Stage 5 ROP often presents with profound vision loss. Visible signs may include a white pupil (leukocoria) due to retinal detachment, abnormal eye movements, or a lack of visual response. Infants may show no reaction to light or movement in the affected eye.

Diagnosis

Diagnosis is confirmed through dilated fundus examination by a pediatric ophthalmologist. Imaging, such as optical coherence tomography (OCT) or ultrasound, may be used to assess retinal detachment. Staging follows the International Classification of Retinopathy of Prematurity (ICROP) criteria, with stage 5 defined by total retinal detachment.

Treatment Options

Treatment focuses on preventing further detachment and preserving vision. Options include:

• Surgical intervention, such as scleral buckling or vitrectomy, to reattach the retina.
• Anti-VEGF therapy in select cases to reduce abnormal blood vessel growth.
• Close monitoring for complications like amblyopia or glaucoma.

Prognosis and Follow-Up

Prognosis is poor without timely intervention, as stage 5 often results in permanent vision loss. Follow-up care includes regular ophthalmologic evaluations to monitor for complications and assess visual development. Long-term management may involve low-vision support or rehabilitation.

Complications

• Permanent blindness or severe visual impairment.
• Amblyopia (lazy eye) due to abnormal visual development.
• Glaucoma from scar tissue or retinal damage.
• Strabismus (crossed eyes) from muscle imbalance.

Lifestyle & Prevention

Prevention focuses on reducing risk factors in premature infants:

• Careful management of oxygen therapy to avoid fluctuations.
• Monitoring of blood oxygen levels in neonatal intensive care units.
• Early screening for ROP in high-risk infants to detect progression.

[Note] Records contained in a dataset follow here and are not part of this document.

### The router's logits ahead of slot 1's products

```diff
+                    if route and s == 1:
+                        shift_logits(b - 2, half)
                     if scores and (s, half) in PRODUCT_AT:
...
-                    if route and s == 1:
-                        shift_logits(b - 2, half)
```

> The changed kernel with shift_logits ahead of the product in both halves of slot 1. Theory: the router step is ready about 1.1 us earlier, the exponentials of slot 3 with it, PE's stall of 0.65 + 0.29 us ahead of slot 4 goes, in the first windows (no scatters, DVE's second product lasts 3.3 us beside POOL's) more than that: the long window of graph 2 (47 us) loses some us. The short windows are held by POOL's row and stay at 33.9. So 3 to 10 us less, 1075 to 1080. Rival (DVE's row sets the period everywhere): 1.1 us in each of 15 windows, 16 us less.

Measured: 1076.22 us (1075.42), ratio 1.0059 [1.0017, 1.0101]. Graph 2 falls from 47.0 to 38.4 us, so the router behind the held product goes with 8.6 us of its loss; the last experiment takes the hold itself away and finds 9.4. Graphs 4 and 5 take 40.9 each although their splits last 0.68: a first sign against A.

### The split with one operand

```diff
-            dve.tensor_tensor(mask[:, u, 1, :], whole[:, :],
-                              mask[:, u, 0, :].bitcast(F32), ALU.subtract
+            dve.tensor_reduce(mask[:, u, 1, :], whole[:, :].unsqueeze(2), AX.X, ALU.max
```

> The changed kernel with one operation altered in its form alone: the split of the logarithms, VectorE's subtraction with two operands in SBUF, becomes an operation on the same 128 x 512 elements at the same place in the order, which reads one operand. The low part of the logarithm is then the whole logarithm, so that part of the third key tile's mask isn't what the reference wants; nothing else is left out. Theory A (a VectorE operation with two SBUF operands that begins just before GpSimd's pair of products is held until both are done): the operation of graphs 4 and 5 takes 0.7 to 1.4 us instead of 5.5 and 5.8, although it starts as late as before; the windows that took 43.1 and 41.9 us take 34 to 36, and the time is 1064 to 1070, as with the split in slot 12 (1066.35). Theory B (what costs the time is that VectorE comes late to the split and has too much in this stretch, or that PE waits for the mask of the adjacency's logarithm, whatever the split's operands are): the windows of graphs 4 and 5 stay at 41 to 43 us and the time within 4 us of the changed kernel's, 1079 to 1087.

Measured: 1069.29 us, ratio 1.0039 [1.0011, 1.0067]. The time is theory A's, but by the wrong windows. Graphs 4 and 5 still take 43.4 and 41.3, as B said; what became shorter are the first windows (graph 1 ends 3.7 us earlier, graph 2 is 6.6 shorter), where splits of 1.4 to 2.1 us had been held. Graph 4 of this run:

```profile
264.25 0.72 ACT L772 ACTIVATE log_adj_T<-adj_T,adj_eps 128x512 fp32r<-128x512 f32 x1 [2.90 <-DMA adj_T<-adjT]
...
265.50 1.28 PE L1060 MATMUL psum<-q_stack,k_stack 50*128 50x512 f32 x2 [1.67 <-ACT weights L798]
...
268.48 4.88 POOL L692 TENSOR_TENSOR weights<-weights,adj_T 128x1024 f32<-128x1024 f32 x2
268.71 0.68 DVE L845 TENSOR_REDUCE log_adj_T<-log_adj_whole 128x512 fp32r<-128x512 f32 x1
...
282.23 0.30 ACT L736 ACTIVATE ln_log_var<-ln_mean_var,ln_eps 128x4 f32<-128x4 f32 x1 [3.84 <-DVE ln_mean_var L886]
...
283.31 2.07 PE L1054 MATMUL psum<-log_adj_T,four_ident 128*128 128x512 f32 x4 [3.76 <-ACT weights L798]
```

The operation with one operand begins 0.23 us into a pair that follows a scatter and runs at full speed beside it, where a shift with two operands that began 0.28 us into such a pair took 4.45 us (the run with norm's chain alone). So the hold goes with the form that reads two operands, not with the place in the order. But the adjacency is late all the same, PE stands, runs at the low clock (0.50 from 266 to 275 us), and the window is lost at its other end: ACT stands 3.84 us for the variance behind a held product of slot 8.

When to Seek Professional Help

Seek immediate evaluation if an infant shows signs of vision impairment, abnormal eye movements, or a white pupil. Early referral to a pediatric ophthalmologist is critical for timely intervention.

Tips for Medical Coders

Document the stage of ROP (stage 5) and confirm total retinal detachment. Include details of diagnostic findings (e.g., fundus exam, imaging) and any surgical or medical interventions. Ensure the code aligns with the clinical stage and documentation of retinal detachment.